Fragen und Antworten zu Omikron: Wie hoch wird die Wand?
In Spanien, Italien oder Frankreich bestimmt Omikron das Infektionsgeschehen. Nun geht es auch hierzulande richtig los.
1. Täglich 100.000, 200.000, 300.000 Infizierte – wie hoch werden die Zahlen eigentlich noch steigen?
92.223 Neuinfektionen meldete das Robert Koch-Institut (RKI) binnen 24 Stunden am Freitag, die 7-Tage-Inzidenz stieg auf 470,6. Und ein Ende des Anstiegs ist nicht absehbar. Das wöchentliche Wachstum liegt jetzt schon seit einer Woche beständig bei über 50, manchmal gar über 60 Prozent. Schon in der kommenden Woche dürften es 100.000 Infektionen sein, in zwei Wochen 160.000 – im Schnitt wohlgemerkt. An einzelnen Tagen würden die Werte noch deutlich höher liegen. Aber geht es so weiter? Flacht der Anstieg ab? Oder werden wir wie aktuell in Frankreich bald 300.000 Infektionen sehen?

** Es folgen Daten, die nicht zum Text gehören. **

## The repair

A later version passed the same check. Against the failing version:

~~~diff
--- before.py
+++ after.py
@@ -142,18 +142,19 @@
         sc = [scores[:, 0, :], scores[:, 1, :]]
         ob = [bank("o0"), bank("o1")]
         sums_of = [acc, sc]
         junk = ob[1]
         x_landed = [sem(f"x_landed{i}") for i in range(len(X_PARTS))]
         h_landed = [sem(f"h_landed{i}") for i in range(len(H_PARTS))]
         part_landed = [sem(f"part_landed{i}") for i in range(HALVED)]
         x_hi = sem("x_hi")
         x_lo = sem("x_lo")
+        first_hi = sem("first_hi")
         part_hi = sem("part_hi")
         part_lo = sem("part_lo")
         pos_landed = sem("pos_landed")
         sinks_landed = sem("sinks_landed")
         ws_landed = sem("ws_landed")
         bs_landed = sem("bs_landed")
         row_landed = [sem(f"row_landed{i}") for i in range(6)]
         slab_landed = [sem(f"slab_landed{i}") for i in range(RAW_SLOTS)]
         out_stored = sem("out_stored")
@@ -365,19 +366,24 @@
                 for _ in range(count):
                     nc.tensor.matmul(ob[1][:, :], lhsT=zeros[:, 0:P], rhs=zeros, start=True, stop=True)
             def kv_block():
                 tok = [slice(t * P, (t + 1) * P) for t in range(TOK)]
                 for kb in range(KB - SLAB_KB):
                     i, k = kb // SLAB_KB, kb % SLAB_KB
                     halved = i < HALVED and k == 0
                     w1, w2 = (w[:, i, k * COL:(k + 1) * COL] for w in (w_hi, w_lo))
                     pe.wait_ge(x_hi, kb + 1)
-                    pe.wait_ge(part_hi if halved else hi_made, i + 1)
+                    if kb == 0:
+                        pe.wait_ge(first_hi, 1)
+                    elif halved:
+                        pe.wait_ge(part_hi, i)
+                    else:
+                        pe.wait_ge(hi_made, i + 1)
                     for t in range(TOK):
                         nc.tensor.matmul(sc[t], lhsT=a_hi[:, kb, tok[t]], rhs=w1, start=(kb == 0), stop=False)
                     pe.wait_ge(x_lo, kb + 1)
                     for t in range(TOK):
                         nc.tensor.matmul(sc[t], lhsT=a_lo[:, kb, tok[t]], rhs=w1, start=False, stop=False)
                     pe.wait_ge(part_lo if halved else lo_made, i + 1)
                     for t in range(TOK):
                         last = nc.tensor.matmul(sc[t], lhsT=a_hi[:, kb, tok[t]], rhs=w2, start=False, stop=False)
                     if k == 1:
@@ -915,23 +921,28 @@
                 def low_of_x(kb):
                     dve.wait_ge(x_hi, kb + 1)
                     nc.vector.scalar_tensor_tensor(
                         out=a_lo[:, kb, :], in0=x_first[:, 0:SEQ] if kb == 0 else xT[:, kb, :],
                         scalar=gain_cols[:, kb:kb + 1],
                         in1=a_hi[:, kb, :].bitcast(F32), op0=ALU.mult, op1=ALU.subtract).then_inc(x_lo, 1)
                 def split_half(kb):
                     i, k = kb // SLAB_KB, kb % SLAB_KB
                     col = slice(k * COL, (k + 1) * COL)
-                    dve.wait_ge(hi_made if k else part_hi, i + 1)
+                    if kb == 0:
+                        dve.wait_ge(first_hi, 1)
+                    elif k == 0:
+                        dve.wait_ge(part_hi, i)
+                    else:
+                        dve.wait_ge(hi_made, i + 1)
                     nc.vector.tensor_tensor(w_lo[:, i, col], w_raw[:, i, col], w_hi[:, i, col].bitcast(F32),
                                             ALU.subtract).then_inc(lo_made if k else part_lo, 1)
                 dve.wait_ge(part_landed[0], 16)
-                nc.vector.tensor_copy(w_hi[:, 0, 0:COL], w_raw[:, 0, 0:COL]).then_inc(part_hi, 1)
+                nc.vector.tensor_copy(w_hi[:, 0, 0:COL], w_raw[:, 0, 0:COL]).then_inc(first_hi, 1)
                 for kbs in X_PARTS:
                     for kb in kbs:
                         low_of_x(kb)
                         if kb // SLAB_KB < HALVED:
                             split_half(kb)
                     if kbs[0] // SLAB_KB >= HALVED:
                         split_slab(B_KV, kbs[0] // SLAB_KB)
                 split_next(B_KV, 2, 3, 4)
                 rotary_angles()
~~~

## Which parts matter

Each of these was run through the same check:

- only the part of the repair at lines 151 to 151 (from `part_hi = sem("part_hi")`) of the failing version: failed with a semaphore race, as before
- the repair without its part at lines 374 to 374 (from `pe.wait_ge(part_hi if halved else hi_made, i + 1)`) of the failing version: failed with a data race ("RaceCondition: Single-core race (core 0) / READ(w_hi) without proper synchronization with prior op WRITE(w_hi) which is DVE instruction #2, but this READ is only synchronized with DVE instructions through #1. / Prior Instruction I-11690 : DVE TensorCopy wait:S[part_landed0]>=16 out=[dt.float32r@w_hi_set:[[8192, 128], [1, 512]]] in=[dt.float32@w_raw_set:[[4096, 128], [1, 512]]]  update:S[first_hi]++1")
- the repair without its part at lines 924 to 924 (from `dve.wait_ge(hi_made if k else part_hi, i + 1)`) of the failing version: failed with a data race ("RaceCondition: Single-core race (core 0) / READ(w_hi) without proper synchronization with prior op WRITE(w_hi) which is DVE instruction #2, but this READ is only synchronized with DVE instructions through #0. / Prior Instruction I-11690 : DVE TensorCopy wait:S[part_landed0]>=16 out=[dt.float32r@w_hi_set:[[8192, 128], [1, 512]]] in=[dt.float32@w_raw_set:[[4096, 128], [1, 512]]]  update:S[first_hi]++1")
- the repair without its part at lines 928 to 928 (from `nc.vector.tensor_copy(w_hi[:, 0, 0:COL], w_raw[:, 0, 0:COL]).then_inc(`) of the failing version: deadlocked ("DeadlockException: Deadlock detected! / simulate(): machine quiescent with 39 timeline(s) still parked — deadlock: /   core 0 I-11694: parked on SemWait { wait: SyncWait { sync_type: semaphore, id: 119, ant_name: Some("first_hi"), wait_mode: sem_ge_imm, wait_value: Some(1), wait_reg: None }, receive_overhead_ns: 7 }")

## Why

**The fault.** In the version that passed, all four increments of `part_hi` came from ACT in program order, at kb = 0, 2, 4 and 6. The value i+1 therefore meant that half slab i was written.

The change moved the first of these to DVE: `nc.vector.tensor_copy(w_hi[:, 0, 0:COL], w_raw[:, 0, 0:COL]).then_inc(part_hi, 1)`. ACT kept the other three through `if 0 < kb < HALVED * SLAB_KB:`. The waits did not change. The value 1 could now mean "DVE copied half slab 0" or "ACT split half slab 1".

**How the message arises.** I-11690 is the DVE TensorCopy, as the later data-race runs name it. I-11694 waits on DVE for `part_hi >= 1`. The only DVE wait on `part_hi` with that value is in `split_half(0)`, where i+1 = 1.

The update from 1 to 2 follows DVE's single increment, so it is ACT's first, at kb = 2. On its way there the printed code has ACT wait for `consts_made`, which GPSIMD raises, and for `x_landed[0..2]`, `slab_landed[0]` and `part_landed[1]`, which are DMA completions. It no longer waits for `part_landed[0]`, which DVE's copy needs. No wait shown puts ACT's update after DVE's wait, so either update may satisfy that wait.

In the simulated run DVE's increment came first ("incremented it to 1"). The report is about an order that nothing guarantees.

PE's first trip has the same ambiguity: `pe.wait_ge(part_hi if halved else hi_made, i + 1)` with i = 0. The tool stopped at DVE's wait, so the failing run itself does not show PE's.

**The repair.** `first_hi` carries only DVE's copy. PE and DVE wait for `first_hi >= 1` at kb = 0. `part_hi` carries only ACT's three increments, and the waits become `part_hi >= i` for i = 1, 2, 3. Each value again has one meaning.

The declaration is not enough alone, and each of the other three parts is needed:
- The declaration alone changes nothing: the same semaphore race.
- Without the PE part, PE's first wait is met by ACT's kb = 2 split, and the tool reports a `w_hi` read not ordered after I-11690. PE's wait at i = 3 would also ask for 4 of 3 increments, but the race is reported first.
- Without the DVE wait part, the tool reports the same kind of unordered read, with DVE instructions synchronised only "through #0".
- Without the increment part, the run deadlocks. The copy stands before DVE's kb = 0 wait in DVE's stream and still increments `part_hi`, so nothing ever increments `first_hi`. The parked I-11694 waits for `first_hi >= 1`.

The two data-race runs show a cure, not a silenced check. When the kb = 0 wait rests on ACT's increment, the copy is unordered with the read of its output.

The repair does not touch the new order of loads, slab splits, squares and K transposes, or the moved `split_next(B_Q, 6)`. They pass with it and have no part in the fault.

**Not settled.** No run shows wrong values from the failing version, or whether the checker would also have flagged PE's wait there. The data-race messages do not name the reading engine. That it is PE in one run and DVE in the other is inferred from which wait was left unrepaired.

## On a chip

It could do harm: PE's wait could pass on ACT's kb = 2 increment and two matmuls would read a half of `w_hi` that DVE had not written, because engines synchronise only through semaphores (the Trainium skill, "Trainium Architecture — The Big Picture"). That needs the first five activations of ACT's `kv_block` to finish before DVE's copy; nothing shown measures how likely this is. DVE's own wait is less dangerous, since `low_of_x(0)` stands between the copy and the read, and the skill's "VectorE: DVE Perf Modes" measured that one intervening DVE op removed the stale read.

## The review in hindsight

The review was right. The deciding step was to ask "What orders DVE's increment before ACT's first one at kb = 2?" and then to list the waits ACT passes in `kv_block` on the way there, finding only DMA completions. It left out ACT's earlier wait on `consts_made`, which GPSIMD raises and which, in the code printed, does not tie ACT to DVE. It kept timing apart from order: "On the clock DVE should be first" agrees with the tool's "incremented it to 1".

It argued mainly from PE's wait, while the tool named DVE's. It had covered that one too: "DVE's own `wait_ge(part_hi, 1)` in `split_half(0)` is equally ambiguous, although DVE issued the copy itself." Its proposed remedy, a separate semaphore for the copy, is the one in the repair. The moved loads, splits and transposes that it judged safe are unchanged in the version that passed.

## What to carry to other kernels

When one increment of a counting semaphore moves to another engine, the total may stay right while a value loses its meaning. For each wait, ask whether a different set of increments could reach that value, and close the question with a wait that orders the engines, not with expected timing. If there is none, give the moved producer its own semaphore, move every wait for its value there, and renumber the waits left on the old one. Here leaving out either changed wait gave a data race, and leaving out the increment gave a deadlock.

„Wir wissen nicht genau, was passieren wird“, antwortet mit großer Ehrlichkeit Helmut Küchenhoff, Professor am Institut für Statistik der Ludwig Maximilians Universität München, dessen COVID-19 Data Analysis Group die Coronazahlen genauestens analysiert. Ein Blick in andere Länder zeigt: In Deutschland verläuft die Ausbreitung bislang langsamer, weil einige Schutzmaßmahmen noch gelten, die in anderen Ländern aufgehoben wurden. In Frankreich liegt die Inzidenz aktuell bei 4.400, also fast zehnmal höher als hierzulande, in Dänemark bei 3.600, in den USA bei 2.400. Aufschlussreicher sind die Zahlen aus Südafrika, wo Omikron entdeckt wurde, und aus Großbritannien, das als erstes Land in Europa betroffen war.
In beiden Ländern stieg die Fallzahl exakt einen Monat lang fast explosionsartig an, stagnierte dann ein paar Tage und begann schließlich langsam zu sinken. Doch während sich bei den Briten die Inzidenz nur vervierfacht hat, kletterte sie in Südafrika um das 70-Fache. In den USA und in Frankreich hat sich die Inzidenz etwa versechsfacht und steigt weiter. Eine Versechsfachung von Ende Dezember bis Ende Januar würde ebenfalls in etwa 160.000 Fälle im Tagesschnitt bedeuten. Allerdings ist es fraglich, ob dieser Wert hierzulande überhaupt gemessen werden kann, da er die vergleichsweise geringe Kapazität der Testlabore überschreitet.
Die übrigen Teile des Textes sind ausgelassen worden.